Coronaviruses (CoVs) are a family of the largest RNA viruses that typically cause respiratory, enteric, and hepatic diseases in animals and humans, imposing great threats to the public safety and animal health. Porcine deltacoronavirus (PDCoV), a newly emerging enteropathogenic coronavirus, causes severe diarrhea in suckling piglets all over the world and poses potential risks of cross-species transmission. Here, we use PDCoV as a model of CoVs to illustrate the reciprocal regulation between CoVs infection and host antiviral responses. In this study, downregulation of DNA polymerase delta interacting protein 3 (POLDIP3) was confirmed in PDCoV infected IPEC-J2 cells by isobaric tags for relative and absolute quantification (iTRAQ) and Western blotting analysis. Overexpression of POLDIP3 inhibits PDCoV infection, whereas POLDIP3 knockout (POLDIP3-/-) by CRISPR-Cas9 editing significantly promotes PDCoV infection, indicating POLDIP3 as a novel antiviral regulator against PDCoV infection. Surprisingly, an antagonistic strategy was revealed that PDCoV encoded nonstructural protein 5 (nsp5) was responsible for POLDIP3 reduction via its 3C-like protease cleavage of POLDIP3 at the glutamine acid 176 (Q176), facilitating PDCoV infection due to the loss of antiviral effects of the cleaved fragments. Consistent with the obtained data in IPEC-J2 cell model in vitro, POLDIP3 reduction by cleavage was also corroborated in PDCoV infected-SPF piglets in vivo. Collectively, we unveiled a new antagonistic strategy evolved by PDCoV to counteract antiviral innate immunity by nsp5-mediated POLDIP3 cleavage, eventually ensuring productive virus replication. Importantly, we further demonstrated that nsp5s from PEDV and TGEV harbor the conserved function to cleave porcine POLDIP3 at the Q176 to despair POLDIP3-mediated antiviral effects. In addition, nsp5 from SARS-CoV-2 also cleaves human POLDIP3. Therefore, we speculate that coronaviruses employ similar POLDIP3 cleavage mechanisms mediated by nsp5 to antagonize the host antiviral responses to sustain efficient virus infection.
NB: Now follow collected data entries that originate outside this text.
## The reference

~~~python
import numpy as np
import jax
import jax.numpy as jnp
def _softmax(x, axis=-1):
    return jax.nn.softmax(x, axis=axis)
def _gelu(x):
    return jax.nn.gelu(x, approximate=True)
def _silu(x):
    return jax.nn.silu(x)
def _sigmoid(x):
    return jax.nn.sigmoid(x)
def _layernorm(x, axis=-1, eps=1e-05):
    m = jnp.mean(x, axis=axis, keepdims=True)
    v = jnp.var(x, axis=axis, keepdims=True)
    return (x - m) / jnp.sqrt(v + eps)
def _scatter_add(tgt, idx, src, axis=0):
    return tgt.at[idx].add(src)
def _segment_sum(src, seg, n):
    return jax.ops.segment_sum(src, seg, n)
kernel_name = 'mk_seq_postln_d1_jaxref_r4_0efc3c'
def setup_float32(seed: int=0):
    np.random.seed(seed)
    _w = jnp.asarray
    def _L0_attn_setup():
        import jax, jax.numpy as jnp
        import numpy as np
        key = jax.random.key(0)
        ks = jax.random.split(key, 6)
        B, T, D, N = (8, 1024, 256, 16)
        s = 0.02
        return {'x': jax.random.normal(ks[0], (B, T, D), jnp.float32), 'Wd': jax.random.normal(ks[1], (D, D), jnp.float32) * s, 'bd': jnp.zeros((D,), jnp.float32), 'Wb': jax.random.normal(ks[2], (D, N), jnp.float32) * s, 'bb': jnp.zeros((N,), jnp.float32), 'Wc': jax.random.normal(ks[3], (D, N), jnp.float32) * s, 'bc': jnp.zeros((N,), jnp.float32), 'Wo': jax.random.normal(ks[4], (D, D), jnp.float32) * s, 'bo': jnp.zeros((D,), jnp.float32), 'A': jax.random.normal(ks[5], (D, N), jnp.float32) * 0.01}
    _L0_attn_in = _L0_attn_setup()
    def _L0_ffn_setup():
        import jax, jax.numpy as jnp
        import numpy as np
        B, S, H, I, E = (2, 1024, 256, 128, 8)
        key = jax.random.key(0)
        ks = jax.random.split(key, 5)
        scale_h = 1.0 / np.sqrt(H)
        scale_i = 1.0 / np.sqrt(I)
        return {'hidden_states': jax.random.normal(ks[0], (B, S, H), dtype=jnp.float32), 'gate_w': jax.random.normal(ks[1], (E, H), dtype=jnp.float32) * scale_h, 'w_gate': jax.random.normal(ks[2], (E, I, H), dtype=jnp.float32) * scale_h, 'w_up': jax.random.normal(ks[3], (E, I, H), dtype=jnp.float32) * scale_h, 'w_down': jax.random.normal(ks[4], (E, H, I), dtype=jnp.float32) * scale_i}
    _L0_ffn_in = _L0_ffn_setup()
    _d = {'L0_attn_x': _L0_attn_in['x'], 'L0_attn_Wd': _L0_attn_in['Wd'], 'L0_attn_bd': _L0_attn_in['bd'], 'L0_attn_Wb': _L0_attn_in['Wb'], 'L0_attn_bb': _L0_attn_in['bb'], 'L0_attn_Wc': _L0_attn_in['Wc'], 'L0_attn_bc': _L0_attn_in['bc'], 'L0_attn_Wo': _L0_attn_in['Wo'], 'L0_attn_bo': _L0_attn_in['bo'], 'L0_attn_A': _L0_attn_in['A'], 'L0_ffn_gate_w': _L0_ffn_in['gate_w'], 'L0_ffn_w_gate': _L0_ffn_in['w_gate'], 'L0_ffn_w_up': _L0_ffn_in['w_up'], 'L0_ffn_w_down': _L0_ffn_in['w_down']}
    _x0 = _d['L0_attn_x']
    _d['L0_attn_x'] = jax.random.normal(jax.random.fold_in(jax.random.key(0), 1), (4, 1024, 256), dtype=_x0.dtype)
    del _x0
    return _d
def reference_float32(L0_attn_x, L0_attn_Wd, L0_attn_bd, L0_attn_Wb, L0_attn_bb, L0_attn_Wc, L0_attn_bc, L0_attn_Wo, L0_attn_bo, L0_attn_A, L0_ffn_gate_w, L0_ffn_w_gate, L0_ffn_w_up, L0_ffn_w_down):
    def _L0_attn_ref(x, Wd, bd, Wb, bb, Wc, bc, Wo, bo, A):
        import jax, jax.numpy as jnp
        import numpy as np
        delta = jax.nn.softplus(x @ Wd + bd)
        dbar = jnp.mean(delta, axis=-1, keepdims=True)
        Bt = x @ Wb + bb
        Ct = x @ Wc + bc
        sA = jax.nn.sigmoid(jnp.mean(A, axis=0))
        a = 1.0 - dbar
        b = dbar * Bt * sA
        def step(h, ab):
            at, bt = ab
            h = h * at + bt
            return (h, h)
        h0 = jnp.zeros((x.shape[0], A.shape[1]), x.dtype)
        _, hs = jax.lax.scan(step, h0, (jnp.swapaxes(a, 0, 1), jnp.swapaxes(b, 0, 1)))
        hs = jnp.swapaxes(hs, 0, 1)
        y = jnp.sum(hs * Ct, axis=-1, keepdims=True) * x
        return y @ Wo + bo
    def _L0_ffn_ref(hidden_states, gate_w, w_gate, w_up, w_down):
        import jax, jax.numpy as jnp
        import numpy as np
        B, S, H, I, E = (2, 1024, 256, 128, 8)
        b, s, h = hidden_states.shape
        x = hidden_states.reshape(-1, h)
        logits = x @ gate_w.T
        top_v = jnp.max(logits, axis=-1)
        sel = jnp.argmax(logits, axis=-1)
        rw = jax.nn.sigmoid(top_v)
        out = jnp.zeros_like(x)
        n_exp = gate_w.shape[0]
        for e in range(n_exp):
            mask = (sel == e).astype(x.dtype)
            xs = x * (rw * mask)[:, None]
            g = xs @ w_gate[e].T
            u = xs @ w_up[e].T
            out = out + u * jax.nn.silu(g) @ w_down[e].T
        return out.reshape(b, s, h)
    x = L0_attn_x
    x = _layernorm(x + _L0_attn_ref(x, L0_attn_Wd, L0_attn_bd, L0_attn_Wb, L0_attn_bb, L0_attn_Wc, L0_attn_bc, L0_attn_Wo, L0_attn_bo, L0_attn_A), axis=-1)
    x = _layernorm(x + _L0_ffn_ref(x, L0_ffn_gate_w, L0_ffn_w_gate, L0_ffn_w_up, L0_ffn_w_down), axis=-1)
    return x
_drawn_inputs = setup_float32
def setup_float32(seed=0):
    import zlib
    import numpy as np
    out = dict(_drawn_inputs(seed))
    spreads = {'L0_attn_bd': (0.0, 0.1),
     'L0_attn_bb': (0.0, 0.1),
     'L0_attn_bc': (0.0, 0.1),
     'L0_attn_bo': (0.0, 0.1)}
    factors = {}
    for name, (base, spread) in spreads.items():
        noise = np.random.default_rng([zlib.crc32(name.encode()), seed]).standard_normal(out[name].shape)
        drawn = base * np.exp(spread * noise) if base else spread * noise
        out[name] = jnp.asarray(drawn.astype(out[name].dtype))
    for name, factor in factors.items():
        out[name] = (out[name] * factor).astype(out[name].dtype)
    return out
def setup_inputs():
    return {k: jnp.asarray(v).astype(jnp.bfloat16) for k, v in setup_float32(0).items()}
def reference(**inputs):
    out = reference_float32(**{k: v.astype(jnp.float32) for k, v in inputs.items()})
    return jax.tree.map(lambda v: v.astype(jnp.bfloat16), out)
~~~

冠状病毒(CoVs)是最大的RNA病毒家族之一,通常在动物和人类中引起呼吸道、肠道和肝脏疾病,对公共安全和动物健康构成巨大威胁。猪德尔塔冠状病毒(PDCoV)是一种新出现的肠道致病性冠状病毒,在世界各地的哺乳仔猪中引起严重腹泻,并带来跨物种传播的潜在风险。在此,我们以PDCoV作为冠状病毒模型,来说明冠状病毒感染与宿主抗病毒反应之间的相互调节。在本研究中,通过相对和绝对定量的等压标签(iTRAQ)和蛋白质免疫印迹分析,证实了在PDCoV感染的IPEC-J2细胞中DNA聚合酶δ相互作用蛋白3(POLDIP3)表达下调。过表达POLDIP3可抑制PDCoV感染,而通过CRISPR-Cas9编辑敲除POLDIP3(POLDIP3-/-)则显著促进PDCoV感染,表明POLDIP3是一种针对PDCoV感染的新型抗病毒调节因子。令人惊讶的是,研究揭示了一种拮抗策略,即PDCoV编码的非结构蛋白5(nsp5)通过其3C样蛋白酶在谷氨酰胺176(Q176)处切割POLDIP3,导致POLDIP3减少,由于切割片段抗病毒作用的丧失而促进PDCoV感染。与体外IPEC-J2细胞模型中获得的数据一致,在体内感染PDCoV的无特定病原体(SPF)仔猪中也证实了POLDIP3因切割而减少。总的来说,我们揭示了PDCoV进化出的一种新的拮抗策略,即通过nsp5介导的POLDIP3切割来对抗抗病毒先天免疫,最终确保病毒的有效复制。重要的是,我们进一步证明,来自猪流行性腹泻病毒(PEDV)和传染性胃肠炎病毒(TGEV)的nsp5具有在Q176处切割猪POLDIP3以消除POLDIP3介导的抗病毒作用的保守功能。此外,严重急性呼吸综合征冠状病毒2(SARS-CoV-2)的nsp5也能切割人POLDIP3。因此,我们推测冠状病毒采用由nsp5介导的类似POLDIP3切割机制来拮抗宿主抗病毒反应,以维持有效的病毒感染。